▶

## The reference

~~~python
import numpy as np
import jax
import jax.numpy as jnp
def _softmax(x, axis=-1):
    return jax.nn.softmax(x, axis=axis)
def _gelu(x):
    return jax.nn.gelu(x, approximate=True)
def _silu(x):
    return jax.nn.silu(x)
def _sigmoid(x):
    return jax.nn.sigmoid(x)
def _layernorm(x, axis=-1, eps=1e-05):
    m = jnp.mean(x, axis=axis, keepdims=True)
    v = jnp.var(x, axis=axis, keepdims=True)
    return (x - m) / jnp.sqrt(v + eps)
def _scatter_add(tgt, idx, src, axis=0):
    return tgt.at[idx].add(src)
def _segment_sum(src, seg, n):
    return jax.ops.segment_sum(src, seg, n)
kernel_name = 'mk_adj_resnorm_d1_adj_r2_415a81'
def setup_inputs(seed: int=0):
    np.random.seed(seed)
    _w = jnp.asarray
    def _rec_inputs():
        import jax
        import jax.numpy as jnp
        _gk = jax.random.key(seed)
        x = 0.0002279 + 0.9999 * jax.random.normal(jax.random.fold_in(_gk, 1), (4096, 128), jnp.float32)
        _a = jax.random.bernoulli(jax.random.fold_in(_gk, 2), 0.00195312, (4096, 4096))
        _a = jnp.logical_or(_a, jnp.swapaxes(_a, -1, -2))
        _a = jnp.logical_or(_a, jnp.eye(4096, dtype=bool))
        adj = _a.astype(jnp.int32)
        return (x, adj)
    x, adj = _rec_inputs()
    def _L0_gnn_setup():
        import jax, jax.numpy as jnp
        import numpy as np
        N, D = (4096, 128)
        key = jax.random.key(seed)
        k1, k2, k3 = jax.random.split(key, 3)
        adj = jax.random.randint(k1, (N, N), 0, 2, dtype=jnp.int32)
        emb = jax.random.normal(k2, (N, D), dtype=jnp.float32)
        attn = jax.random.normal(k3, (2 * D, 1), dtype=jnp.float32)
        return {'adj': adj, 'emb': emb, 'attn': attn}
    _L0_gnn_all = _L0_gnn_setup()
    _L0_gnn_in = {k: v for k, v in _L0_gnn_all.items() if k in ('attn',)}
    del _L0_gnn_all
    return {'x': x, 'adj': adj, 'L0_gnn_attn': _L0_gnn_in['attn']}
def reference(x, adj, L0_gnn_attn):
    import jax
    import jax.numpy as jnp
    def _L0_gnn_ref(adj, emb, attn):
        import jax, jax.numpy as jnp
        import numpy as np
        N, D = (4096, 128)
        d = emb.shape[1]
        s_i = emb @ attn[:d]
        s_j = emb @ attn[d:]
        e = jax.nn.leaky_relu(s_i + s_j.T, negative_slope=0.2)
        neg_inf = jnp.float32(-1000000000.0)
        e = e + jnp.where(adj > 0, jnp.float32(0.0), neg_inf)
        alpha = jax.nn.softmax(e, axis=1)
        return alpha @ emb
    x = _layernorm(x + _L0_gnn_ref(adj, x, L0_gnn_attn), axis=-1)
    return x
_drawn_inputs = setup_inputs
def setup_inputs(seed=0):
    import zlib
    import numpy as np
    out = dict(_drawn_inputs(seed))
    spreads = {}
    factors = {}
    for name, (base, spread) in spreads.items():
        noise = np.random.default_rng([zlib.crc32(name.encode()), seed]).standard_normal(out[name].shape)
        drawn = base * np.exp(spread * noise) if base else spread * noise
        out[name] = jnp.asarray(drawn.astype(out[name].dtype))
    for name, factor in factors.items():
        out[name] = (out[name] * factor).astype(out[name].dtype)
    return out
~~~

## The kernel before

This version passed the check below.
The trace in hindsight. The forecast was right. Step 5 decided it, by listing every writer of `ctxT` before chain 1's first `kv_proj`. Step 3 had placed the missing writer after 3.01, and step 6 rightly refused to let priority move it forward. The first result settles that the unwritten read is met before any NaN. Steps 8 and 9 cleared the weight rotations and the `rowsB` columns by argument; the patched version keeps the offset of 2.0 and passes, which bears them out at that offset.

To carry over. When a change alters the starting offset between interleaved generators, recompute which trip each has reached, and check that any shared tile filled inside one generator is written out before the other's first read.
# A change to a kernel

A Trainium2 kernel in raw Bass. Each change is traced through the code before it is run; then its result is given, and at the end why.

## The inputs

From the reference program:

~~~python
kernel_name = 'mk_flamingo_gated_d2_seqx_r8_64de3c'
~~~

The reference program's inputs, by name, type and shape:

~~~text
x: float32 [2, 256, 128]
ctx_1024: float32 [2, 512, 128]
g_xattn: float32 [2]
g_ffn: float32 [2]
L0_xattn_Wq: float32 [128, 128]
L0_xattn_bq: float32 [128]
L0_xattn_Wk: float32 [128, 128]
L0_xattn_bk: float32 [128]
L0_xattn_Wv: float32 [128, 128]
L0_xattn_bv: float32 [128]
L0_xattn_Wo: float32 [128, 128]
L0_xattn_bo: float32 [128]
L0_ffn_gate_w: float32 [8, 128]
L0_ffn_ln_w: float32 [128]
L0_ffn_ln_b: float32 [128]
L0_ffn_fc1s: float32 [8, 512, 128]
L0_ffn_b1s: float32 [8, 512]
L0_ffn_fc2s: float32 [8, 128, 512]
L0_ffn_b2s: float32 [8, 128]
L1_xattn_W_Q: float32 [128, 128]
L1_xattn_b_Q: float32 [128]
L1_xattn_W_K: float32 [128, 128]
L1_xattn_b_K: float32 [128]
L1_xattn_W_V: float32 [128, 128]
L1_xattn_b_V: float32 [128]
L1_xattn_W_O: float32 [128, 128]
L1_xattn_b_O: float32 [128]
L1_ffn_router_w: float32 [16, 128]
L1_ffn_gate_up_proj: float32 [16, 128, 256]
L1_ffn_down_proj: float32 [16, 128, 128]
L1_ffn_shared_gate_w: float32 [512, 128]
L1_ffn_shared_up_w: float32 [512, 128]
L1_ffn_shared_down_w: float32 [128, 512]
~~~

◀

◆ **EXERCISE DIRECTIONS**
Exactly reproduce the lines from the one containing "L0_ffn_ln_b: float32 [128]" through the end of the records, and only those lines.

◆ **SOLUTION TO THE PROBLEM**
L0_ffn_ln_b: float32 [128]
L0_ffn_fc1s: float32 [8, 512, 128]
L0_ffn_b1s: float32 [8, 512]
L0_ffn_fc2s: float32 [8, 128, 512]
L0_ffn_b2s: float32 [8, 128]
L1_xattn_W_Q: float32 [128, 128]
L1_xattn_b_Q: float32 [128]
L1_xattn_W_K: float32 [128, 128]
L1_xattn_b_K: float32 [128]
L1_xattn_W_V: float32 [128, 128]
L1_xattn_b_V: float32 [128]
L1_xattn_W_O: float32 [128, 128]
L1_xattn_b_O: float32 [128]
L1_ffn_router_w: float32 [16, 128]
L1_ffn_gate_up_proj: float32 [16, 128, 256]
L1_ffn_down_proj: float32 [16, 128, 128]
L1_ffn_shared_gate_w: float32 [512, 128]
L1_ffn_shared_up_w: float32 [512, 128]
L1_ffn_shared_down_w: float32 [128, 512]
~~~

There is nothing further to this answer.